Além das proibições de gestos, roupas e outros sinais apropriados por facções criminosas, grupos de traficantes em Salvador estão restringindo o uso de celulares em áreas onde atuam. A medida, voltada a pessoas que não moram nos bairros controlados pelo tráfico, tem como objetivo impedir a captura de imagens e limitar a circulação de informações. Quem desobedece a regra pode ser punido com espancamentos.
De acordo com um policial militar que prefere não se identificar, a ação é uma estratégia dos criminosos para dificultar o trabalho da polícia e combater espiões de grupos rivais. “A prática de proibir celulares não é nova, especialmente em festas de paredões promovidas pelo tráfico. Agora, essa restrição nas ruas para pessoas que não são do bairro tem o mesmo objetivo: evitar que os traficantes sejam identificados e reduzir o nível de informações que chegam aos rivais ou à polícia. O espancamento é uma forma de impor medo, assim como as mortes relacionadas a sinais usados pelas facções”, explica o policial.
O policial militar Alan Santos, conhecido nas redes sociais por vídeos sobre violência e segurança pública em Salvador, confirmou a existência da prática e citou os bairros Liberdade, IAPI, Garcia e Suburbana como locais onde a restrição ocorre. “O cara não pode entrar no bairro com o celular na mão. Se entra, eles pegam a pessoa e espancam.
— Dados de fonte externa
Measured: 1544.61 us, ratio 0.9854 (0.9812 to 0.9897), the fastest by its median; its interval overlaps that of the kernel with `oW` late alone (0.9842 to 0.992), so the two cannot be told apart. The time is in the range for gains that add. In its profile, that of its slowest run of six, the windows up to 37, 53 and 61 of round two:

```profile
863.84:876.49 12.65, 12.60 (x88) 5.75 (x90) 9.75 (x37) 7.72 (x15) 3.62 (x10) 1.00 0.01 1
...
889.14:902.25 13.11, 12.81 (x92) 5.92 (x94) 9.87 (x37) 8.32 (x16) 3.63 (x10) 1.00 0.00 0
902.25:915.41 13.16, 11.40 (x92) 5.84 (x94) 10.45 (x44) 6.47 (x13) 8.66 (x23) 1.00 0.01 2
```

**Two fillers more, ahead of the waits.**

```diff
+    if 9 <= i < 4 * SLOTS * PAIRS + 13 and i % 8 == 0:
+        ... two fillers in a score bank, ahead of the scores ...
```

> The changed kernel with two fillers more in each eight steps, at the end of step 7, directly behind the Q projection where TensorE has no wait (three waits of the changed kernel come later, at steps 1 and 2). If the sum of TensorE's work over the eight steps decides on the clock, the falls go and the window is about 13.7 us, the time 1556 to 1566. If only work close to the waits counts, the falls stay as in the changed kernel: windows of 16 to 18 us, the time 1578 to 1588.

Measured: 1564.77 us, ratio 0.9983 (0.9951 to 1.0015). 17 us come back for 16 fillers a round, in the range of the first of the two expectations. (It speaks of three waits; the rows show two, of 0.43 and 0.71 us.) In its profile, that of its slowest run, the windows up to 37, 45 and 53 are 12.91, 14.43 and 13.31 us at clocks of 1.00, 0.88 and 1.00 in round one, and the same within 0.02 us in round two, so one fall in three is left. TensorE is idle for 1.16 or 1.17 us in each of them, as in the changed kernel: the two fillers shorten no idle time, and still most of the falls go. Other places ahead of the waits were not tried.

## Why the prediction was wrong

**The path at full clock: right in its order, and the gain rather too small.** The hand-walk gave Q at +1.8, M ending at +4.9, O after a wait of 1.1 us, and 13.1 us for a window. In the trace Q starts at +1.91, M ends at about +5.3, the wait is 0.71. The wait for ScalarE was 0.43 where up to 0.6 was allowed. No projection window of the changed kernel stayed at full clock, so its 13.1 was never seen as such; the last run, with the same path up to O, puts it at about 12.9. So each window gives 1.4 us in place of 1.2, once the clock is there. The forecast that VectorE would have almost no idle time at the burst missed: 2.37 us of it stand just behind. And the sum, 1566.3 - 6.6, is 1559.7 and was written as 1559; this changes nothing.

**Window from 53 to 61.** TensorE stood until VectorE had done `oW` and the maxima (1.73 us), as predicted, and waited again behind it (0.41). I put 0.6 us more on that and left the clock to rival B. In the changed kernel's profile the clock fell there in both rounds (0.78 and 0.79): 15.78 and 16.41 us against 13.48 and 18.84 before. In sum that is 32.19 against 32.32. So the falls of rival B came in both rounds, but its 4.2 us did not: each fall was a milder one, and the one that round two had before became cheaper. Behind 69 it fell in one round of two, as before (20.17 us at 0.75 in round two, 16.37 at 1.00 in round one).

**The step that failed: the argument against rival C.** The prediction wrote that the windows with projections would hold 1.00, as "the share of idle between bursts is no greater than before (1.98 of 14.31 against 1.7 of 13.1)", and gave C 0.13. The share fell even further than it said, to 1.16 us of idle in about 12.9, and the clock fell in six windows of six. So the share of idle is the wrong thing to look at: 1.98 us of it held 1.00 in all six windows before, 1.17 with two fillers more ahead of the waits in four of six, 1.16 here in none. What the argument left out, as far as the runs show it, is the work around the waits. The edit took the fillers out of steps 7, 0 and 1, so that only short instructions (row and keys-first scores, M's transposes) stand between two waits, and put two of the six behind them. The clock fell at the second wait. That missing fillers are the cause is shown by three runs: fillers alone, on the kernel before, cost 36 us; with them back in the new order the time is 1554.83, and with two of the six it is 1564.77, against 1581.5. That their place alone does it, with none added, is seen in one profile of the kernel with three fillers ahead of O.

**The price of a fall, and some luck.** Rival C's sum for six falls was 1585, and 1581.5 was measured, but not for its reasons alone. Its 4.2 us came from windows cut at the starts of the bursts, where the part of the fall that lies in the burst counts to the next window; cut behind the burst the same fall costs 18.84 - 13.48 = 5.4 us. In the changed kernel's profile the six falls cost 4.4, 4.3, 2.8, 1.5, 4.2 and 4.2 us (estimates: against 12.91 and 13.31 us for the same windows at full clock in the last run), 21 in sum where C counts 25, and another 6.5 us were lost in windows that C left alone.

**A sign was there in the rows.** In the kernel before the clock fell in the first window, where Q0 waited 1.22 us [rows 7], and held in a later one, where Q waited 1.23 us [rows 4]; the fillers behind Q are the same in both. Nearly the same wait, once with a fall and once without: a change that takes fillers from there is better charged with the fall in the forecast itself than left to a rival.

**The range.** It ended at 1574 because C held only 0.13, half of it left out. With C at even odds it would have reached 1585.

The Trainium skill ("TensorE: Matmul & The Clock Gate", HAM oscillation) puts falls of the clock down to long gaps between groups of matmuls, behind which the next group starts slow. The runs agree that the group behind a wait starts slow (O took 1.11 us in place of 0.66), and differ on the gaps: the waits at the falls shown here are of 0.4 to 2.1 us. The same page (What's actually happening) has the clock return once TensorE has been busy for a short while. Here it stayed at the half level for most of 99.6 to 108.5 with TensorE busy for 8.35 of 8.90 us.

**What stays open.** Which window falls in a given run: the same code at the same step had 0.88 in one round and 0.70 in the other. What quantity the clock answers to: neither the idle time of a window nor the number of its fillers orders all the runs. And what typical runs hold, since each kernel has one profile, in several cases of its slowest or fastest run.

Não te escutam, simplesmente agem”, relatou.
Alan também compartilhou um caso específico em que um jovem foi agredido ao tentar usar o celular para localizar parentes. “O menino estava chegando na casa de familiares e fez uma chamada de vídeo. Antes que os parentes chegassem, os criminosos o espancaram. Ele precisou ser internado e passou por cirurgia. Era uma criança”, contou o PM.
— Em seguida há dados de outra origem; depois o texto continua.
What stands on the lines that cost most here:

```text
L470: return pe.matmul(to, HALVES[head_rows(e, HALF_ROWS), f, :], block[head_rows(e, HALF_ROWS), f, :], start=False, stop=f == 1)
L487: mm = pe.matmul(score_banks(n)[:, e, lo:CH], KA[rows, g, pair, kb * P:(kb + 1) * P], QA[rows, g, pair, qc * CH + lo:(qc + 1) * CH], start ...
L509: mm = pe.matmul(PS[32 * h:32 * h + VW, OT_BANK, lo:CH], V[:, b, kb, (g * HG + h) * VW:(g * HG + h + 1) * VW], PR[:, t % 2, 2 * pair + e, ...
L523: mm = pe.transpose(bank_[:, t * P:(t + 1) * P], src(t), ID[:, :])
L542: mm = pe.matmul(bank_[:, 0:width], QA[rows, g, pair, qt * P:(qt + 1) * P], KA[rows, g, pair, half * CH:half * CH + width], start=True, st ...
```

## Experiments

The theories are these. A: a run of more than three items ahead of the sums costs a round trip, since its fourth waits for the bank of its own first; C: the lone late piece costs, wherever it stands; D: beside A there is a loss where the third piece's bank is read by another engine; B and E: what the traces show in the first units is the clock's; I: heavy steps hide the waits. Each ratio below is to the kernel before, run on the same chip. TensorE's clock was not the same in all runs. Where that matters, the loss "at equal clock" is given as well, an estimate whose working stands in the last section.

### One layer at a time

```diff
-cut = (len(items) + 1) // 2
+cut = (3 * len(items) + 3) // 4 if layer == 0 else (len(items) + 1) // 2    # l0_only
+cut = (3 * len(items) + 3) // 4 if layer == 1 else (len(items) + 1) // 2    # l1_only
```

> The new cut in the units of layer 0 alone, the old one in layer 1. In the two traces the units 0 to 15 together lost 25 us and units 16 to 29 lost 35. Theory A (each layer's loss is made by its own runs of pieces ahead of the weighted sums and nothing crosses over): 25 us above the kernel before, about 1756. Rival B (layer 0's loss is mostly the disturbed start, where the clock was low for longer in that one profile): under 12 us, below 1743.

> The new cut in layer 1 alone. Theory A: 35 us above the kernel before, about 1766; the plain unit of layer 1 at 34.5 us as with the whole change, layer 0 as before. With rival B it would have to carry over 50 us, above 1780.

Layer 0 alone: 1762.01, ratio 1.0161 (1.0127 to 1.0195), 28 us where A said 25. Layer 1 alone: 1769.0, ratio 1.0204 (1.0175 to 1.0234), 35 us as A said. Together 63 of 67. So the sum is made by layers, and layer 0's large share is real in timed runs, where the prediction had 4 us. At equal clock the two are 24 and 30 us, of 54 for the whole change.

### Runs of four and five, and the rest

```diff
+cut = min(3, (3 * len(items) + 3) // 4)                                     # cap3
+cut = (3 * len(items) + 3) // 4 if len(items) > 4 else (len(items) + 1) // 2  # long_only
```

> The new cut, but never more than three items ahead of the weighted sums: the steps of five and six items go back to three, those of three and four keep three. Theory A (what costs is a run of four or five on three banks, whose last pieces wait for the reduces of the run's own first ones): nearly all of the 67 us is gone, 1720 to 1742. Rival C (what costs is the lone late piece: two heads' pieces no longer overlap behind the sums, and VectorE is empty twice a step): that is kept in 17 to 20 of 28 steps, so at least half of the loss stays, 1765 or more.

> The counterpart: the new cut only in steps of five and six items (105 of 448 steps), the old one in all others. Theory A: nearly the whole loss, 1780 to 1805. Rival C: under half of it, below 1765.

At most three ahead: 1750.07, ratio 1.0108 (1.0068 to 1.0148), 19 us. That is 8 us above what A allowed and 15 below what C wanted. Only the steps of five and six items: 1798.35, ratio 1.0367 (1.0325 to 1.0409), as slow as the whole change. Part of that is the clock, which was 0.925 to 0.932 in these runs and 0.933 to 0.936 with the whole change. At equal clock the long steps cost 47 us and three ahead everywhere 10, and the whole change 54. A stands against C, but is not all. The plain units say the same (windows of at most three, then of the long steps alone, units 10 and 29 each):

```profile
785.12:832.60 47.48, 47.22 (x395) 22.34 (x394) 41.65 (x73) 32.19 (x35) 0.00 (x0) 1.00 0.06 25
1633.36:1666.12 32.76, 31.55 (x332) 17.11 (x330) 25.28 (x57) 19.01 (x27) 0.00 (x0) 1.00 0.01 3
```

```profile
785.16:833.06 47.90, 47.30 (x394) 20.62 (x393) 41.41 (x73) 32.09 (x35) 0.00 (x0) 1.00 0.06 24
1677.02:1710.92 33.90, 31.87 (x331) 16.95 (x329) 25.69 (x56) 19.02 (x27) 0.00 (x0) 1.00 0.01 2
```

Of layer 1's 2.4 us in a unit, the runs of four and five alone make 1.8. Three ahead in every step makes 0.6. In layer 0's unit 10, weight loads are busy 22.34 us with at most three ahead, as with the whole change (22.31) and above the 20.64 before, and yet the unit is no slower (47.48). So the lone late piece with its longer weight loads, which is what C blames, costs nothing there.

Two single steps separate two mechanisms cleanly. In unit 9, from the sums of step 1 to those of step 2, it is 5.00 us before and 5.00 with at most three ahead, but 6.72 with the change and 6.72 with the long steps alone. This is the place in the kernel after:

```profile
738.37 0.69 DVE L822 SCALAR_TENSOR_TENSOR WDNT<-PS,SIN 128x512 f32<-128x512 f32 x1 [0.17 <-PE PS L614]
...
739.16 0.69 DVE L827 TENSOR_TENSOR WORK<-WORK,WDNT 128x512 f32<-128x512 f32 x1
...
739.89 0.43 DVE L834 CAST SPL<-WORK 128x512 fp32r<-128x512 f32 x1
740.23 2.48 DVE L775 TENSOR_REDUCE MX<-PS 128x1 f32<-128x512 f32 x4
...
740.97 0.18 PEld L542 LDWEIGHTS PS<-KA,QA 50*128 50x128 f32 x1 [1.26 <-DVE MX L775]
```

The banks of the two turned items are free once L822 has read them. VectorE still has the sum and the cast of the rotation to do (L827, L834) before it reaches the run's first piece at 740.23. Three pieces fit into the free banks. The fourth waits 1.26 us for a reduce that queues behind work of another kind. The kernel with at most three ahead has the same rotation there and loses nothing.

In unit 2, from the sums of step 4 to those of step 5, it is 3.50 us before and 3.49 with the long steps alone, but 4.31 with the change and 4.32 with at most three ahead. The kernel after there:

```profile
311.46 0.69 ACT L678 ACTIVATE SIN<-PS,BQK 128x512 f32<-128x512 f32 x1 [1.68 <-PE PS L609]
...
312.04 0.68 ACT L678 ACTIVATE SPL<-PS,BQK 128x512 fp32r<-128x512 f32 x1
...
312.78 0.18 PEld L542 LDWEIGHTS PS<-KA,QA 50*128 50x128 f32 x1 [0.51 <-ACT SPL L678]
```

Outro policial ouvido pela reportagem, que também pediu anonimato, destacou que os casos não são generalizados, mas se concentram em áreas de confronto intenso, como o IAPI, onde grupos rivais disputam o território. “Ainda são poucos registros, mas isso existe, principalmente em lugares onde a guerra entre facções, como o Comando Vermelho e o Bonde do Maluco, é constante.”
Governança pelo terror
A restrição ao uso de celulares é vista como mais uma forma de domínio e terror imposta pelas facções. O coronel reformado da Polícia Militar e especialista em segurança pública Antônio Jorge Melo avalia que essas ações fazem parte de uma estratégia maior para consolidar o controle sobre as comunidades.
“Essas facções estão ampliando seu domínio por meio do medo, impondo regras e limitando a liberdade das pessoas. Isso é apenas mais um passo para fortalecer a governança criminosa sobre os moradores das áreas onde elas atuam”, analisou Melo.
Além das restrições ao uso de celulares, moradores relatam ameaças e até mortes motivadas por gestos, expressões, roupas e até cortes de cabelo, considerados ofensivos ou ligados a facções rivais. A situação evidencia a expansão do controle e da influência do tráfico sobre a rotina de diversas comunidades na Bahia.